Henry Owens, After Liberation
date unknown

“My Dear Sister Rene,
…Well! Rene, everything seems topsy-turvy in this mad old world, and yet life is sweet. Oh! What lessons we can learn from this trouble if we try, but do we try? Is selfishness, conceit and greed to dominate our future. I hope with all my heart not. Let us try at least to build a new world, a world of happiness instead of horror. It can be done if we have the courage, and can anyone doubt the courage of the present generation?“ - Henry Owens

For many years I would contemplate the question of why the 51st Highland Division had been left to its fate, with no attempt at evacuating it.

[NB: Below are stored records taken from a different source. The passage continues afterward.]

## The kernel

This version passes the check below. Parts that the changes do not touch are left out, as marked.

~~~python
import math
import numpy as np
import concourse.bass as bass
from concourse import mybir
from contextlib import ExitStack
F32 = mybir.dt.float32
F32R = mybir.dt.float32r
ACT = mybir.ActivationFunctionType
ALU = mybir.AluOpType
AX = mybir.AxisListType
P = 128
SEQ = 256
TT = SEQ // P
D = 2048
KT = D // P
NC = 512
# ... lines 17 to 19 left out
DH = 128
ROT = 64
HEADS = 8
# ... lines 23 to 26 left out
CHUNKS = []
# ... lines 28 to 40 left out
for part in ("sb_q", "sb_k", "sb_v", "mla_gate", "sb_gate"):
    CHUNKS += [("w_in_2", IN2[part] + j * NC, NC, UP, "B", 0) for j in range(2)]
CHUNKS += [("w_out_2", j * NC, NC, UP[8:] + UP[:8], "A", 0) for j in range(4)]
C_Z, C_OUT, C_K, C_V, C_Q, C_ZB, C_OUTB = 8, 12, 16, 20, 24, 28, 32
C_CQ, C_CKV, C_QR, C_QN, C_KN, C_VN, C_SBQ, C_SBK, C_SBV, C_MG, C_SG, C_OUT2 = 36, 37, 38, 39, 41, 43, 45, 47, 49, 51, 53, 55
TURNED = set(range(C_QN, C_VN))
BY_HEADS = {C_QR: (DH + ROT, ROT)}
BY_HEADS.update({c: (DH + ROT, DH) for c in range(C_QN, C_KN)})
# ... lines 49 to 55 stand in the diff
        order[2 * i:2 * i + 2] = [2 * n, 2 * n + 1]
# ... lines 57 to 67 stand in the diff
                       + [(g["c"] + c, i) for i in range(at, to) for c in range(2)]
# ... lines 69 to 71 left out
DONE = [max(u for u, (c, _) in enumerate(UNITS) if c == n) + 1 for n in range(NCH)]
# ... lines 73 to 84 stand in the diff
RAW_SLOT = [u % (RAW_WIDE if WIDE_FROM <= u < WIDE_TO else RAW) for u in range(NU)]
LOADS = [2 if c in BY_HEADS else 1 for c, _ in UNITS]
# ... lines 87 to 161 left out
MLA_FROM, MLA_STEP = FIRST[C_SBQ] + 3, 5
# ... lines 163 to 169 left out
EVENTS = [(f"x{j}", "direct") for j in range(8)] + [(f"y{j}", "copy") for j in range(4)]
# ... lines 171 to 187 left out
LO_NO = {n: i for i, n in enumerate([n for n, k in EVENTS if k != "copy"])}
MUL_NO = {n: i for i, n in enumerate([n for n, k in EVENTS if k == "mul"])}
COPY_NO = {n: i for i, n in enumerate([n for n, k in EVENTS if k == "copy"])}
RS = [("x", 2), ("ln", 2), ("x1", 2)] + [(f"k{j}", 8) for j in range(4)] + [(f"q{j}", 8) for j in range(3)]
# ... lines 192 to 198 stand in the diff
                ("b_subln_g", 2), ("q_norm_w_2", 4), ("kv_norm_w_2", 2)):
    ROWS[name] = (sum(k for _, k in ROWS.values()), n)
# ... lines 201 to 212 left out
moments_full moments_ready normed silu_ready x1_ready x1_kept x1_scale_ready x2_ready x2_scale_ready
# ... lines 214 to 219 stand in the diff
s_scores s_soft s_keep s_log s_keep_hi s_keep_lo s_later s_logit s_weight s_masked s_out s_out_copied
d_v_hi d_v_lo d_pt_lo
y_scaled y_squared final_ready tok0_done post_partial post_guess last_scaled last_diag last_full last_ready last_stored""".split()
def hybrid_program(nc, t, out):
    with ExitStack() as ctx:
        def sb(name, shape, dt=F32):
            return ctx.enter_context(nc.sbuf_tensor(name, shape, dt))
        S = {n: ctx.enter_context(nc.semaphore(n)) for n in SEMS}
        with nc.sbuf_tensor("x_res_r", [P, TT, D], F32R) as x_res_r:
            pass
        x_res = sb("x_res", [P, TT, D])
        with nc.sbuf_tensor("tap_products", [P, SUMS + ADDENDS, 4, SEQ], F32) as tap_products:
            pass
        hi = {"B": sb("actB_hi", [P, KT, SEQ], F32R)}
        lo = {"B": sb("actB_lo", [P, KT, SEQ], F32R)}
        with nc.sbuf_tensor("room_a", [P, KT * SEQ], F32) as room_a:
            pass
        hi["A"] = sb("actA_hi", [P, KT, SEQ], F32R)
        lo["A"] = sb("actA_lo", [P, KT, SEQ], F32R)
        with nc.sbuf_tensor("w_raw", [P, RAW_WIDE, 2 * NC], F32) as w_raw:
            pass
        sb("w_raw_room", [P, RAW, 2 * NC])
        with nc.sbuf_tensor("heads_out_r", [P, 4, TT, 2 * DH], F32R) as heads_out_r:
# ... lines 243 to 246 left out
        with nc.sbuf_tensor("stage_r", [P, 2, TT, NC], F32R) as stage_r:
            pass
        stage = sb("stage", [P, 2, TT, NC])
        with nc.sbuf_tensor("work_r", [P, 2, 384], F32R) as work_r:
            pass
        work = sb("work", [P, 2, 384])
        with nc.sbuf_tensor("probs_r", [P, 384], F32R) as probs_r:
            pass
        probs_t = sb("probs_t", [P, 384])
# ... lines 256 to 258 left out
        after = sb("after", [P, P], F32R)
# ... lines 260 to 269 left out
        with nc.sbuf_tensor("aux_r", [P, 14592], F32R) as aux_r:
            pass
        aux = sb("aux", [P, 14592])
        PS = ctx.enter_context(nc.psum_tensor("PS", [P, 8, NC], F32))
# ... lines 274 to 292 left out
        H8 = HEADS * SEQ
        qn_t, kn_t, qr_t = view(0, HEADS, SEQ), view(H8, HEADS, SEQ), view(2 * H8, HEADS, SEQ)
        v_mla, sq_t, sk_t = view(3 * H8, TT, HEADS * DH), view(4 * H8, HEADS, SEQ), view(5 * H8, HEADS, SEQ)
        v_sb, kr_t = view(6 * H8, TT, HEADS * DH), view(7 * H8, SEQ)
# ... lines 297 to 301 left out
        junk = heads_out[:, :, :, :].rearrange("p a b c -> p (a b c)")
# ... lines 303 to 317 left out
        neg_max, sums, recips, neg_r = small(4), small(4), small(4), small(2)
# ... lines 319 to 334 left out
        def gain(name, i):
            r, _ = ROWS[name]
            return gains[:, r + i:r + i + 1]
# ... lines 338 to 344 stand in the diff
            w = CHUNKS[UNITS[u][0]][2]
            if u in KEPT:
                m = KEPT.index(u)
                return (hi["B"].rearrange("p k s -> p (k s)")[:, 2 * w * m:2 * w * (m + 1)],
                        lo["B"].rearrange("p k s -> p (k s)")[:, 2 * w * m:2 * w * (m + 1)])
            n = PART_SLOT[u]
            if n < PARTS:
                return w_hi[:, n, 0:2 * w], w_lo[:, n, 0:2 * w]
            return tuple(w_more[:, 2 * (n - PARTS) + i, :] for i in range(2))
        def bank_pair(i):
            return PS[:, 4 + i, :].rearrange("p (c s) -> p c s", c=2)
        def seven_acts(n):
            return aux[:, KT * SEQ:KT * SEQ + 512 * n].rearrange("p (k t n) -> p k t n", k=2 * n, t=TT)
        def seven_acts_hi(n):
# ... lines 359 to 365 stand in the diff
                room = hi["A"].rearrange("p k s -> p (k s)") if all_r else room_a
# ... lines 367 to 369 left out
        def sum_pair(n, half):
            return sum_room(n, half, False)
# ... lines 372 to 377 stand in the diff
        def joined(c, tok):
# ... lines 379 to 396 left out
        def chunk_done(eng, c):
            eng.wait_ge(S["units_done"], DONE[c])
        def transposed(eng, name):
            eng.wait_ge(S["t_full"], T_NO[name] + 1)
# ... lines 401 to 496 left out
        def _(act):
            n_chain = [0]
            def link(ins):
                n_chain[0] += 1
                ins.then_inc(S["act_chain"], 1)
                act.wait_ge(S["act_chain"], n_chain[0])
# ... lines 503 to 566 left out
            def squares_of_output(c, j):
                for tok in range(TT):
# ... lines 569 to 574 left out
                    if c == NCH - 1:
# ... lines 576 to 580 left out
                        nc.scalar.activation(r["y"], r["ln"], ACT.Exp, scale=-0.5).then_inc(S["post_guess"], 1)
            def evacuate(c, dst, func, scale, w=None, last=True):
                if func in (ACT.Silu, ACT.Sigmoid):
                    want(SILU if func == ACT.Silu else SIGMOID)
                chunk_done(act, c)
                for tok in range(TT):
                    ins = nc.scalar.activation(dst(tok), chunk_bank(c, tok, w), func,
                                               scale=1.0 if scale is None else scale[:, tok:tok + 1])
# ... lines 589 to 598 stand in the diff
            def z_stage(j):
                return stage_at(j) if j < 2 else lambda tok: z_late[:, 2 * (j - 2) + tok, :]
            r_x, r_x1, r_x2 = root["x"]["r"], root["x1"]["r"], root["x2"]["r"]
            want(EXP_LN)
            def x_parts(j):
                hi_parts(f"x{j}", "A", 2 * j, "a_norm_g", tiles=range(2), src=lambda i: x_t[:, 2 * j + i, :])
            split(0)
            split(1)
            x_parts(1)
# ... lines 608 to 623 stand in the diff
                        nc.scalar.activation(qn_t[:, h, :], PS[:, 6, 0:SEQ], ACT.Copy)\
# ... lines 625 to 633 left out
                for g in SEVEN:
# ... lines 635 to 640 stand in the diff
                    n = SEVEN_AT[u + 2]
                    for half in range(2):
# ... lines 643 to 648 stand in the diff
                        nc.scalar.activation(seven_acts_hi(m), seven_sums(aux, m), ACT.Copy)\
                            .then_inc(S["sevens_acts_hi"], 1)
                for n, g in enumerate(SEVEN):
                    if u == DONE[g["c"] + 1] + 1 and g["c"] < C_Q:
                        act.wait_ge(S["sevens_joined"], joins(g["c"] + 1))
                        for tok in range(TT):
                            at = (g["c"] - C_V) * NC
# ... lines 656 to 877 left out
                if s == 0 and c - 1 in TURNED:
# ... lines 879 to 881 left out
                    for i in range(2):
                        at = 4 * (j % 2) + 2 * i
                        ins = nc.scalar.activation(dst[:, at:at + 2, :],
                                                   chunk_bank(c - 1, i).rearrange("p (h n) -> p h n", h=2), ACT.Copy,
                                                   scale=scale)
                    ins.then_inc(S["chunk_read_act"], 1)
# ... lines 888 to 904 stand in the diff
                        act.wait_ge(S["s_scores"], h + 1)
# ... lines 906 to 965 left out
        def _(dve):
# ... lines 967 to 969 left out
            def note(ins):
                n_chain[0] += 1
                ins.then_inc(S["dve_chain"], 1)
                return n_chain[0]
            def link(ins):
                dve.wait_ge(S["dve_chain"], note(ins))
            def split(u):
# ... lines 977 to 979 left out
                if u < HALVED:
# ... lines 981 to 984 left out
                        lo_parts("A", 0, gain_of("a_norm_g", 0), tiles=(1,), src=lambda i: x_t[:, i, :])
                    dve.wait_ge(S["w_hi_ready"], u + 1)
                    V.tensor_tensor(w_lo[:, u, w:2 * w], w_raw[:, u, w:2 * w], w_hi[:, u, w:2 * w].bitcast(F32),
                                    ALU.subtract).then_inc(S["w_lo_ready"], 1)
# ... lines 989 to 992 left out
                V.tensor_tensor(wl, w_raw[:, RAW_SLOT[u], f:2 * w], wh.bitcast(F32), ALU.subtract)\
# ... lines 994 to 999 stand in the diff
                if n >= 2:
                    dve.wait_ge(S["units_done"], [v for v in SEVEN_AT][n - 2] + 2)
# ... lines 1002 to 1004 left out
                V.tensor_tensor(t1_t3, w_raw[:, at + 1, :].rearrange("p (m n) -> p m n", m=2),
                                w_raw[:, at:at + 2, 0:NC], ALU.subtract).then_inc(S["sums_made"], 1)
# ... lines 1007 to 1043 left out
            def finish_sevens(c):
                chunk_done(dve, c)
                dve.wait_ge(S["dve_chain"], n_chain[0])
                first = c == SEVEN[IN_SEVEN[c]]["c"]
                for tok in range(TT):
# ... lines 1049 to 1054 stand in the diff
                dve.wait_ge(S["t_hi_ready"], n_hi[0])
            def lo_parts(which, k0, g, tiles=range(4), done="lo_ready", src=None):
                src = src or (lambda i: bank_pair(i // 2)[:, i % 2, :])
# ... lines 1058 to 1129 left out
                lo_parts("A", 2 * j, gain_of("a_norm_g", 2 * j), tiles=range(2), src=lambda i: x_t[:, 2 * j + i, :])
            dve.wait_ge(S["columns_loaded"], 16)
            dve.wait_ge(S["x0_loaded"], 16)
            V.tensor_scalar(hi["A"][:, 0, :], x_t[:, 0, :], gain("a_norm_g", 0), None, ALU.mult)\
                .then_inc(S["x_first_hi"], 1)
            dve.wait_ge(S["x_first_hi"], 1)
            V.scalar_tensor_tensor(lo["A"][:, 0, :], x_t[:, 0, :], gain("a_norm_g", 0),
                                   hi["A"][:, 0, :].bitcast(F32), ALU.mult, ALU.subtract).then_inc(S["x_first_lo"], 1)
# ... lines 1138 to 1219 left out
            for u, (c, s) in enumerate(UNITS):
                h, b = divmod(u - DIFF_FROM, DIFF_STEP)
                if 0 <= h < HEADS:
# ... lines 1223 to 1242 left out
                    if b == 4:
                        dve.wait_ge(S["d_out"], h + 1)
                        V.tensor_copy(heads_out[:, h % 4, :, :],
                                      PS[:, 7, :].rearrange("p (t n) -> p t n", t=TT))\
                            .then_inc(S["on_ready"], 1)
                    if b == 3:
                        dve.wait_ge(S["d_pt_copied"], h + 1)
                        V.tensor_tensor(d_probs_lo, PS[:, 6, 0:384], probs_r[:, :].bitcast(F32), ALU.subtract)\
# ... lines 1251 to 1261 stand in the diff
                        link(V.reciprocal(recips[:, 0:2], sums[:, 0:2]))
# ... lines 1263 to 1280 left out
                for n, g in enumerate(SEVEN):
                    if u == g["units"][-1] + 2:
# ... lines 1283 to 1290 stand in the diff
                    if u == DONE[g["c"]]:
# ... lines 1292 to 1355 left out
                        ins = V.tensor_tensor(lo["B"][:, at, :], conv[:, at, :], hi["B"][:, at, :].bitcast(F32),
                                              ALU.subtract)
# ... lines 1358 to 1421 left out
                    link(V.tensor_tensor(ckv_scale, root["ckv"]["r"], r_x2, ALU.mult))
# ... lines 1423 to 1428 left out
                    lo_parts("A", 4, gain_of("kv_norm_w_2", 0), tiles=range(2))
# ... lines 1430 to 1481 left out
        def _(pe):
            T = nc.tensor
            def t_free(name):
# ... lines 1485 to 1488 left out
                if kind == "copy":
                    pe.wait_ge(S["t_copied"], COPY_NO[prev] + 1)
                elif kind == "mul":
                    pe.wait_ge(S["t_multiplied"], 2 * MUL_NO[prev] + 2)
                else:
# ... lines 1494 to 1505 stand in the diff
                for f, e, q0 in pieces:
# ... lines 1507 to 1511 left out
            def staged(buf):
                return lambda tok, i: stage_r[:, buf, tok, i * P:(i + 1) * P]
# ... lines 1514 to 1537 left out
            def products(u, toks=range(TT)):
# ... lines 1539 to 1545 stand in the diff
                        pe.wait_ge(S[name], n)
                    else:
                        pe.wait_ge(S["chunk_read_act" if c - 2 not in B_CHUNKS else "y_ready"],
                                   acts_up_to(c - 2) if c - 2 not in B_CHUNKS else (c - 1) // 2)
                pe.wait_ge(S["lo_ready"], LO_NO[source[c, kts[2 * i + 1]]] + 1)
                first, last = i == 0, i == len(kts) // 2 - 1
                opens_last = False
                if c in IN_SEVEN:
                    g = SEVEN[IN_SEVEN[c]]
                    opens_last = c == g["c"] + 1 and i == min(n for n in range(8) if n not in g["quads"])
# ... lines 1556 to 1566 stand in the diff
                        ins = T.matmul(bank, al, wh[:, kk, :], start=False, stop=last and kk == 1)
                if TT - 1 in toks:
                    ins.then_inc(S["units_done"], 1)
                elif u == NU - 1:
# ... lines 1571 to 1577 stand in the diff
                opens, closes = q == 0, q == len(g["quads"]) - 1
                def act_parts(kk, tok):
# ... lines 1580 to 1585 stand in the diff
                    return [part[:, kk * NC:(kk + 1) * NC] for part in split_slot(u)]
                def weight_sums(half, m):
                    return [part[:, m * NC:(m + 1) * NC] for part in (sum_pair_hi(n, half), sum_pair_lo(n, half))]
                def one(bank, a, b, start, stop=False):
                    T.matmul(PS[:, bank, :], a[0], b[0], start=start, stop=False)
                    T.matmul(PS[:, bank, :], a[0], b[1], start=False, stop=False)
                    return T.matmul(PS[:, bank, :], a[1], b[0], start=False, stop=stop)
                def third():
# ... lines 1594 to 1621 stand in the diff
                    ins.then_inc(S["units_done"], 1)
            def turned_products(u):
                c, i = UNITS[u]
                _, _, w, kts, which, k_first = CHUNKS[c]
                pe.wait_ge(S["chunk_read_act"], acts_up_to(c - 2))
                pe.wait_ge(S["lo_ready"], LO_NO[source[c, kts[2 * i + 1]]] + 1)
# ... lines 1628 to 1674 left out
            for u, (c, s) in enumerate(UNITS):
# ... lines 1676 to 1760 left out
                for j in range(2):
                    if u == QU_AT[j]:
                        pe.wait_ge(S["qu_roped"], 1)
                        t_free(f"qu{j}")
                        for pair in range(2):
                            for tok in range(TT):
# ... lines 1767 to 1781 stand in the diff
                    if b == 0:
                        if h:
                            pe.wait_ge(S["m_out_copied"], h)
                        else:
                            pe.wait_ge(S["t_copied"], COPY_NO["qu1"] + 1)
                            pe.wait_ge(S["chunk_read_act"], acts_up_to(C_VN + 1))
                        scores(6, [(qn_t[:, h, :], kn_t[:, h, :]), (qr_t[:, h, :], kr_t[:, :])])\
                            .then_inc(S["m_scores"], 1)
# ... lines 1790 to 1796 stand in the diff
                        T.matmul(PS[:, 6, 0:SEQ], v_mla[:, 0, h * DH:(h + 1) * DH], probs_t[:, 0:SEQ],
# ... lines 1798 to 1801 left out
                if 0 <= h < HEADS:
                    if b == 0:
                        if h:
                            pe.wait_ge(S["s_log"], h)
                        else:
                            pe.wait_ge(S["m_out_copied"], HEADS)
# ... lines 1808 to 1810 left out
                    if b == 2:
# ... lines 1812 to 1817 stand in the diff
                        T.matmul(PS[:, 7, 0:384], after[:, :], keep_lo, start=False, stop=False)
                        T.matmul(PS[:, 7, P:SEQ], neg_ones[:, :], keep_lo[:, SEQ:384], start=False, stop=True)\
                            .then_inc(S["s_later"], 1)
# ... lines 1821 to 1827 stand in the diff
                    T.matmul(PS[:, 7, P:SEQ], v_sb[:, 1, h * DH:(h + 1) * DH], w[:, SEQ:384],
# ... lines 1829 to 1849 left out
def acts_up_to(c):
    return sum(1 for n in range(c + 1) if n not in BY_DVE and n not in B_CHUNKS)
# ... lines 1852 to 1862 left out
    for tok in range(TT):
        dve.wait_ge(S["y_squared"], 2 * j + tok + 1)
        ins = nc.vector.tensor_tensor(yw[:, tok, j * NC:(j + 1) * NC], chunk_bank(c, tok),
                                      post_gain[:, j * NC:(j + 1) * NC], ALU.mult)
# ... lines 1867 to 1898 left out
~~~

Historian Saul David suggests one possible answer in his book “Churchill's Sacrifice of the Highland Division”. In it, he suggests that, in the days leading up to the capture of the division in Normandy on June 12th 1940 (eight days after Dunkirk), the British government was told repeatedly by senior officers that the Highlanders' presence in France could have no military value. The senior military liaison officer in France, Marshall Cornwall, warned again and again that the Highland Division was in grave danger.

Saul David suggests these warnings appear to have been ignored because Churchill was desperately trying to keep France (his one remaining ally) in the war. This gamble failed.

The soldiers of the 51st (Highland) Division paid a heavy price with more than 10,000 taken prisoner at St. Valéry. With the further 1,000 or so taken on the Somme and in the Saar, a total of over 11,000 soldiers of the Division were marched into 5 long years of captivity.

Fatal casualties among the Highland Infantry alone were over 1,000 with more than four times that number wounded. (ref. Saul David: “Churchill's Sacrifice of the Highland Division”. )

To add insult to injury, Churchill's deputy Prime Minister Clement Attlee, said, when questioned in the House of Commons about the Death Marches, that they were “largely illusory”.

The Long March of 1945 was one of extreme cold, starvation, dysentery, gangrene, lice and frostbite. The memories of those marches, together with the conditions we endured as prisoners of war will remain with me to the end of my days.